Frequently Asked Questions
What are the potential risks associated with Tildacerfont Group?
"Tildacerfont Group's safety is rated a 2 by our team because it is still in Phase 2 trials. This suggests that while there is some data supporting its safety, there is no evidence yet of the medication's efficacy."
Will this experiment still be helpful for those above the age of 60?
"The age limit for participants in this study is 55 years old. As long as patients are over the age of 18, they may be eligible to enroll."
What are researchers hoping to discover through this study?
"The primary outcome of this study, which will be measured over the course of 24 weeks, is Change in GC dose at Week 24 according to the sponsor's report. Additionally, this trial will measure secondary outcomes such as weight loss (Absolute kg change in body weight), total cumulative HCe dose (Median total cumulative GC dose in HCe), and percent change in fat mass."
Are there any current openings for volunteers in this research project?
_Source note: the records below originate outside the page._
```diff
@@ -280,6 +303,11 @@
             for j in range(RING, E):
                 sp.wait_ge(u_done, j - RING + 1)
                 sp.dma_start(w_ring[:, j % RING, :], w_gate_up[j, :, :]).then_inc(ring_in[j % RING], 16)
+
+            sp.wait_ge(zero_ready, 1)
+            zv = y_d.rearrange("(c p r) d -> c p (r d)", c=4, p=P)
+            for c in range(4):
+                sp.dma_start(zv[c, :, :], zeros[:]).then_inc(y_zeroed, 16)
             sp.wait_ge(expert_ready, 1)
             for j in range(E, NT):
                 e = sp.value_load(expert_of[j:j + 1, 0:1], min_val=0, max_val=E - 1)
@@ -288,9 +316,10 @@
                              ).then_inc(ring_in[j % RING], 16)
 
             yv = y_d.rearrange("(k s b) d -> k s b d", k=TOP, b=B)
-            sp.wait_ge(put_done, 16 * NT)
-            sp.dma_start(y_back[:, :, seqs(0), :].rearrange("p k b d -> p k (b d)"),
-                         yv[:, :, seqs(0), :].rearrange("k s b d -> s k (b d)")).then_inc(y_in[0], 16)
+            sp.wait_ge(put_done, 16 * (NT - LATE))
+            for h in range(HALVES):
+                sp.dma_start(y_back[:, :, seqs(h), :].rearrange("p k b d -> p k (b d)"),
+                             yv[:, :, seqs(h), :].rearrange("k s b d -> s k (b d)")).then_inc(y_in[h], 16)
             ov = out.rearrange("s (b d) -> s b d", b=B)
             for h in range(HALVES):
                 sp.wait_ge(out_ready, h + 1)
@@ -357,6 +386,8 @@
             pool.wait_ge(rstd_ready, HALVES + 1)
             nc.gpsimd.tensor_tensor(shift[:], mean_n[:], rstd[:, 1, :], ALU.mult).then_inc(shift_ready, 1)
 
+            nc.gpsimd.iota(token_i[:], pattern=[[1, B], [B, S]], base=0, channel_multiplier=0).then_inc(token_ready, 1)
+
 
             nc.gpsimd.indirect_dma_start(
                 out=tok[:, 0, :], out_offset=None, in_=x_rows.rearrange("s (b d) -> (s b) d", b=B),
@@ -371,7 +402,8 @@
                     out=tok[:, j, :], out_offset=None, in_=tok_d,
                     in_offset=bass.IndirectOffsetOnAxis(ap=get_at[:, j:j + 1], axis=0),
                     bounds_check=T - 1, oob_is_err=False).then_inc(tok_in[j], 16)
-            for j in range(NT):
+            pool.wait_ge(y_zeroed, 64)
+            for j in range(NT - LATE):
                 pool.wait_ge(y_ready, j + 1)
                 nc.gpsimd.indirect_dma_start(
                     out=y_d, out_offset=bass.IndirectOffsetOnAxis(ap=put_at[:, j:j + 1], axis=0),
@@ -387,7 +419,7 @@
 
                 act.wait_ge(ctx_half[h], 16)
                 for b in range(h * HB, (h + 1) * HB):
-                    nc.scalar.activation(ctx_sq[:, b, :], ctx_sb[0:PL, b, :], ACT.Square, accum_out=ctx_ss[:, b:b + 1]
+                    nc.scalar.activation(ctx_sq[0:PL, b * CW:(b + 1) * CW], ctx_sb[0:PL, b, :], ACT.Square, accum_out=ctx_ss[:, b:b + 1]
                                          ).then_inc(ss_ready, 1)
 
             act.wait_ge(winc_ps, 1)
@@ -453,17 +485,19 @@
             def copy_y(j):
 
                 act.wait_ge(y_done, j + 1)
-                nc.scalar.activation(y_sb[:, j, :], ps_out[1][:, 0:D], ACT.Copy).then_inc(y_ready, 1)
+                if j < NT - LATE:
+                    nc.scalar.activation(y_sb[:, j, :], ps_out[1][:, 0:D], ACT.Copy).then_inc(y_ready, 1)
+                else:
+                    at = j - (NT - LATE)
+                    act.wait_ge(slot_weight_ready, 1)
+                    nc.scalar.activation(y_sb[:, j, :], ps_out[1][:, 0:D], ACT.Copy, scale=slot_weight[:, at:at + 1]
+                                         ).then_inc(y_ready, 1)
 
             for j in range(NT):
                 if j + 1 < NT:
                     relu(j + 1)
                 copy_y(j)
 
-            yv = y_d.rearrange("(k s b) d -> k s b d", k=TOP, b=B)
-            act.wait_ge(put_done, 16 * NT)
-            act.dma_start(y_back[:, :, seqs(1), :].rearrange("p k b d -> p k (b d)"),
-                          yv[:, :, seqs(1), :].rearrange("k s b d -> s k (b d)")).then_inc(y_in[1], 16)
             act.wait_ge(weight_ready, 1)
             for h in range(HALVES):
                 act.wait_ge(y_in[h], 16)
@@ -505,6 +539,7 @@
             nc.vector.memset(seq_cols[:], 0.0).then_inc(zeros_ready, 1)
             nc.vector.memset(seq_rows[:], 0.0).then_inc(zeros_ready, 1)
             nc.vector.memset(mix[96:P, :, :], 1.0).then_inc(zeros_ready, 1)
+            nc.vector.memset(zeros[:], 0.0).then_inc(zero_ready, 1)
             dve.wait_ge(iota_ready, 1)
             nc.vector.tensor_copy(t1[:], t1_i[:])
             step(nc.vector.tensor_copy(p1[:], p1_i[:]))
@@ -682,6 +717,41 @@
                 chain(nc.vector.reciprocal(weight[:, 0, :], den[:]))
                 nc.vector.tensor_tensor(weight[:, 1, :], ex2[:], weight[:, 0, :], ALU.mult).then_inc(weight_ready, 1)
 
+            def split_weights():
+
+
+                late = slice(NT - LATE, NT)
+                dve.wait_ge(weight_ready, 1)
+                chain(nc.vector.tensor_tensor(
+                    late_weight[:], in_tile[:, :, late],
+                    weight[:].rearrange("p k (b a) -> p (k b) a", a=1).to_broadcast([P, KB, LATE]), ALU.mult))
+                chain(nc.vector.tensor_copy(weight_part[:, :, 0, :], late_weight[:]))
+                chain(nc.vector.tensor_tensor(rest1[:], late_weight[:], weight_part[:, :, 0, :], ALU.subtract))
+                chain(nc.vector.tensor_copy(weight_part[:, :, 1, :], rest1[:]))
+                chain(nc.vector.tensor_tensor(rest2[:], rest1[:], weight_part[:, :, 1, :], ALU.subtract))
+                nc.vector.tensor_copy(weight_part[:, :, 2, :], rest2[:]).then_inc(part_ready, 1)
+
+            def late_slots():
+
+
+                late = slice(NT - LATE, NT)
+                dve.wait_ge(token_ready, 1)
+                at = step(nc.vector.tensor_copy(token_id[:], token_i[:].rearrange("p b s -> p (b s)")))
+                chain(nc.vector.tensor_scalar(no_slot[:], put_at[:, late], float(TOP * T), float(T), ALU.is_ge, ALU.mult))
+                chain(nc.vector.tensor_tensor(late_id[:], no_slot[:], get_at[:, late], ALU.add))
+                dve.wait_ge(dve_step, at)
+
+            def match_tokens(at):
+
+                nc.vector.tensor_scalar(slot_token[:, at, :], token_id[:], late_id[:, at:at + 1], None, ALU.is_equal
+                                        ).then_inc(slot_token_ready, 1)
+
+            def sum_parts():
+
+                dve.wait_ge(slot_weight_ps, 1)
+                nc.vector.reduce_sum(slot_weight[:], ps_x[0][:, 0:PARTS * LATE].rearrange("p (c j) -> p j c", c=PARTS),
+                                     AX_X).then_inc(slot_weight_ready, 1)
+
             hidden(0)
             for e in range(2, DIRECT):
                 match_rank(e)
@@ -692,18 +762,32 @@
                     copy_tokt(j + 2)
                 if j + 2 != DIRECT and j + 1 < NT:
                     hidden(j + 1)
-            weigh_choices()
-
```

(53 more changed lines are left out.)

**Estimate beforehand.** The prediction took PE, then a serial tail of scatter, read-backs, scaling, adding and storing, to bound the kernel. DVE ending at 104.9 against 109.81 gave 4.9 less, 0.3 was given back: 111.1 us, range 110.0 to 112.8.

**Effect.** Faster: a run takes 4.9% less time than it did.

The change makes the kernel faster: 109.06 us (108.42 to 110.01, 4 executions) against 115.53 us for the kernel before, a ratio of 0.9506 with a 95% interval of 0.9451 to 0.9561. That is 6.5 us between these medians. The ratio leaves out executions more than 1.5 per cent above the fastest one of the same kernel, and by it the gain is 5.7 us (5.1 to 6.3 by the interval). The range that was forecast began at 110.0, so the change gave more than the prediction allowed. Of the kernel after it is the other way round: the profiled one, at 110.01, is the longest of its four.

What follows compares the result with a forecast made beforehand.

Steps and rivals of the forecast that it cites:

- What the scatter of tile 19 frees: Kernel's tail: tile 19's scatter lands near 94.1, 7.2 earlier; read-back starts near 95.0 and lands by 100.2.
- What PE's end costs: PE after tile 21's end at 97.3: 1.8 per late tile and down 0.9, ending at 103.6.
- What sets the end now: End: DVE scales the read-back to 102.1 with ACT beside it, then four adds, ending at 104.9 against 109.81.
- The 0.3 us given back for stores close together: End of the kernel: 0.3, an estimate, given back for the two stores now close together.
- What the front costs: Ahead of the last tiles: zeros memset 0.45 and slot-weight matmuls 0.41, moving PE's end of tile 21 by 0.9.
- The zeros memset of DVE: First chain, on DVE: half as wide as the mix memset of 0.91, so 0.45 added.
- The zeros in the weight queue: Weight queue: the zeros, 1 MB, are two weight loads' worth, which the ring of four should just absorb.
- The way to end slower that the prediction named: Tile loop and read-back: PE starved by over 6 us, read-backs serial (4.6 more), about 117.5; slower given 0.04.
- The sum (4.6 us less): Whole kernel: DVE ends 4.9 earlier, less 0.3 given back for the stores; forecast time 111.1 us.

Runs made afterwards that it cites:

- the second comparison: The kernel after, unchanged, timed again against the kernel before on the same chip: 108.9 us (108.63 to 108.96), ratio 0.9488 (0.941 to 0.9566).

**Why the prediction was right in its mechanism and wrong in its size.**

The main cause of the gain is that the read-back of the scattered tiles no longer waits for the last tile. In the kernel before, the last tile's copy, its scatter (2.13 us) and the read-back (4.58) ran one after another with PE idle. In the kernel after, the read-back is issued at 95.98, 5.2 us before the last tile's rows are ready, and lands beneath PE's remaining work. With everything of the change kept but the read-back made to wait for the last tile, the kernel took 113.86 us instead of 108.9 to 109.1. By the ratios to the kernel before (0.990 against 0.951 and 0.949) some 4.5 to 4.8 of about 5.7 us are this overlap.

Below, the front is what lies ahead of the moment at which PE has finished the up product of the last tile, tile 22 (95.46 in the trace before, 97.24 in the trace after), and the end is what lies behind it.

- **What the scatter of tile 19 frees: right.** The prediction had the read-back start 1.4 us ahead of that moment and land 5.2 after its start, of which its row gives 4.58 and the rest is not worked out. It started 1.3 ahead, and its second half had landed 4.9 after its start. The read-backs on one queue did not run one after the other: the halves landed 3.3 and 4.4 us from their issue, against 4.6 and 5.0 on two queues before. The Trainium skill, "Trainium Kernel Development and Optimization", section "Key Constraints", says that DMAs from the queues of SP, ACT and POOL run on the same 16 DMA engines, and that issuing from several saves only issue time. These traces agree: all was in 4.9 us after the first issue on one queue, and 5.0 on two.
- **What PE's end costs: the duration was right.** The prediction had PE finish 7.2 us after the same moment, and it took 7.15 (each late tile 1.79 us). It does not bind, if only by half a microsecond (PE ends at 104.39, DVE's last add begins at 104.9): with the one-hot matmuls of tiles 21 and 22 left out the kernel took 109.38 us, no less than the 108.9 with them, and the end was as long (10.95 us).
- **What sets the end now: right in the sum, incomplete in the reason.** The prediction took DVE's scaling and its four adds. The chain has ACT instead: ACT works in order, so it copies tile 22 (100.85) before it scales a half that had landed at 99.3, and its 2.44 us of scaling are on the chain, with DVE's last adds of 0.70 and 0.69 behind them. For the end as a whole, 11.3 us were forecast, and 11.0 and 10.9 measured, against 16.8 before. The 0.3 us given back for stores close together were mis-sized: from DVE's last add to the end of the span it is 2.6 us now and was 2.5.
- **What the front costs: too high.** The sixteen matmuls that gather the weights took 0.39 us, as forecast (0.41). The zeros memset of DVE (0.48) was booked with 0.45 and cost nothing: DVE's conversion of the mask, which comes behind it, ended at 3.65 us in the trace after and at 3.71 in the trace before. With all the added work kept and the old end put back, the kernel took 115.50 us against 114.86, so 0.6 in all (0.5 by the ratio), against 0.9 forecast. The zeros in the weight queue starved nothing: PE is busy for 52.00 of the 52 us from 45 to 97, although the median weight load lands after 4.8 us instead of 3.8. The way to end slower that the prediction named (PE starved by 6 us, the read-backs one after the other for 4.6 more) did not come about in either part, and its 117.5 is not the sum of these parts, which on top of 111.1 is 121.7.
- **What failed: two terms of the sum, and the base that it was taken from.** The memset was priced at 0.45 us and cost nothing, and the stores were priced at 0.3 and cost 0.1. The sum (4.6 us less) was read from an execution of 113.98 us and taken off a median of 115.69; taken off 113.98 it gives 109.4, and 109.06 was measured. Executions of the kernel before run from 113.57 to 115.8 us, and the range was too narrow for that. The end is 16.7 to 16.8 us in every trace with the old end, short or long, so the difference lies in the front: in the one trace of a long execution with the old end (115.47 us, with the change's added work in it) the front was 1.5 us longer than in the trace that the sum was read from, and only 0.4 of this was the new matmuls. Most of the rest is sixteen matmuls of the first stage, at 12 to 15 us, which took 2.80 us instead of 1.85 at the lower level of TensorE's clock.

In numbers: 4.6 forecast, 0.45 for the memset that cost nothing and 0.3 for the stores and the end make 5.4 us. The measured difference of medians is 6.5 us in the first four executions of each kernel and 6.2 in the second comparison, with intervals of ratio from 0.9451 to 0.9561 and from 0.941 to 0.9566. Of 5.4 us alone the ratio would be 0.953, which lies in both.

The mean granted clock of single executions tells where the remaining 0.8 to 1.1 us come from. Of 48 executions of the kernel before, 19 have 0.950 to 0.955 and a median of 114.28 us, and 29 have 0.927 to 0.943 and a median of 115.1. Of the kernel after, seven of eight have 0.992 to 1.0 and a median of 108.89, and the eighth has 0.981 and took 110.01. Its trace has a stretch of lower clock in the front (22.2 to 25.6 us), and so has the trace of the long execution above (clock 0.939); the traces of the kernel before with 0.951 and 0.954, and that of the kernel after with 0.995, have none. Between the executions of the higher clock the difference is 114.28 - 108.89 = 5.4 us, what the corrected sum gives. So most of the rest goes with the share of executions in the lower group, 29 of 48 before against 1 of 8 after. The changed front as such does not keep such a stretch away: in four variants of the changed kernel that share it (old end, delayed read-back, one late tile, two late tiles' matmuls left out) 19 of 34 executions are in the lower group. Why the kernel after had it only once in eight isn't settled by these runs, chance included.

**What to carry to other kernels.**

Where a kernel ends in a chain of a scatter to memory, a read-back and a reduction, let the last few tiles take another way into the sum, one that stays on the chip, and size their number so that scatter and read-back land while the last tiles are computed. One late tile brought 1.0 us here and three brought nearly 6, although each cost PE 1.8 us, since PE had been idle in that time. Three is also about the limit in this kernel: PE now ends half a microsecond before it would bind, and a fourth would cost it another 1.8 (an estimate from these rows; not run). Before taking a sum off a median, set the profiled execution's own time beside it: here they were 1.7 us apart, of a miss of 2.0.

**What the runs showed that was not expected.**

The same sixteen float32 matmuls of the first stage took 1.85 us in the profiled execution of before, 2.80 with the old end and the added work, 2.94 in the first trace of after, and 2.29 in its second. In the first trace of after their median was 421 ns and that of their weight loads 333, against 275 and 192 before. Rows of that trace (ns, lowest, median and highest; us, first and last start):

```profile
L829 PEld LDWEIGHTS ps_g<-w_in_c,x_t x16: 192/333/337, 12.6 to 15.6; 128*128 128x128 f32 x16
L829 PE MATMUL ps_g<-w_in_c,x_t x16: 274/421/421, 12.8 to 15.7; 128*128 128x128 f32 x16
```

"Yes, the information available on clinicaltrials.gov indicates that this study is still looking for patients to enroll. The trial was originally posted on September 29th 2020 and updated as recently as September 1st 2022. In total, 41 different sites across the country are recruiting and a total of 90 participants are needed."
In how many different medical centers is this research project being organized and executed?
"Currently, patients are being enrolled at 42 different clinical sites, with 3 Spruce locations in Rhode island, Ohio, and Massachusetts."
What is the sample size of this research project?
"In order for this clinical trial to be completed, 90 individuals who match the pre-specified inclusion criteria are needed. These potential participants can come from locations such as Spruce Site in Providence, Rhode island and Spruce Biosciences Clinical Site in Columbus, Ohio."
How can I sign up for this clinical trial?
"This clinical trial is seeking 90 participants who have congenital adrenal hyperplasia, are between 18 and 55 years old, and meet the following additional criteria: a documented history of classic CAH due to 21-hydroxylase deficiency based on genetic mutation in CYP21A2 and/or documented elevated 17-OHP, currently receiving treatment with HC, HC acetate, prednisone, prednisolone, methylprednisolone (or a combination of the aforementioned GCs), been on a stable, supraphysiologic dose of GC replacement for ≥1 month before screening., For subjects with"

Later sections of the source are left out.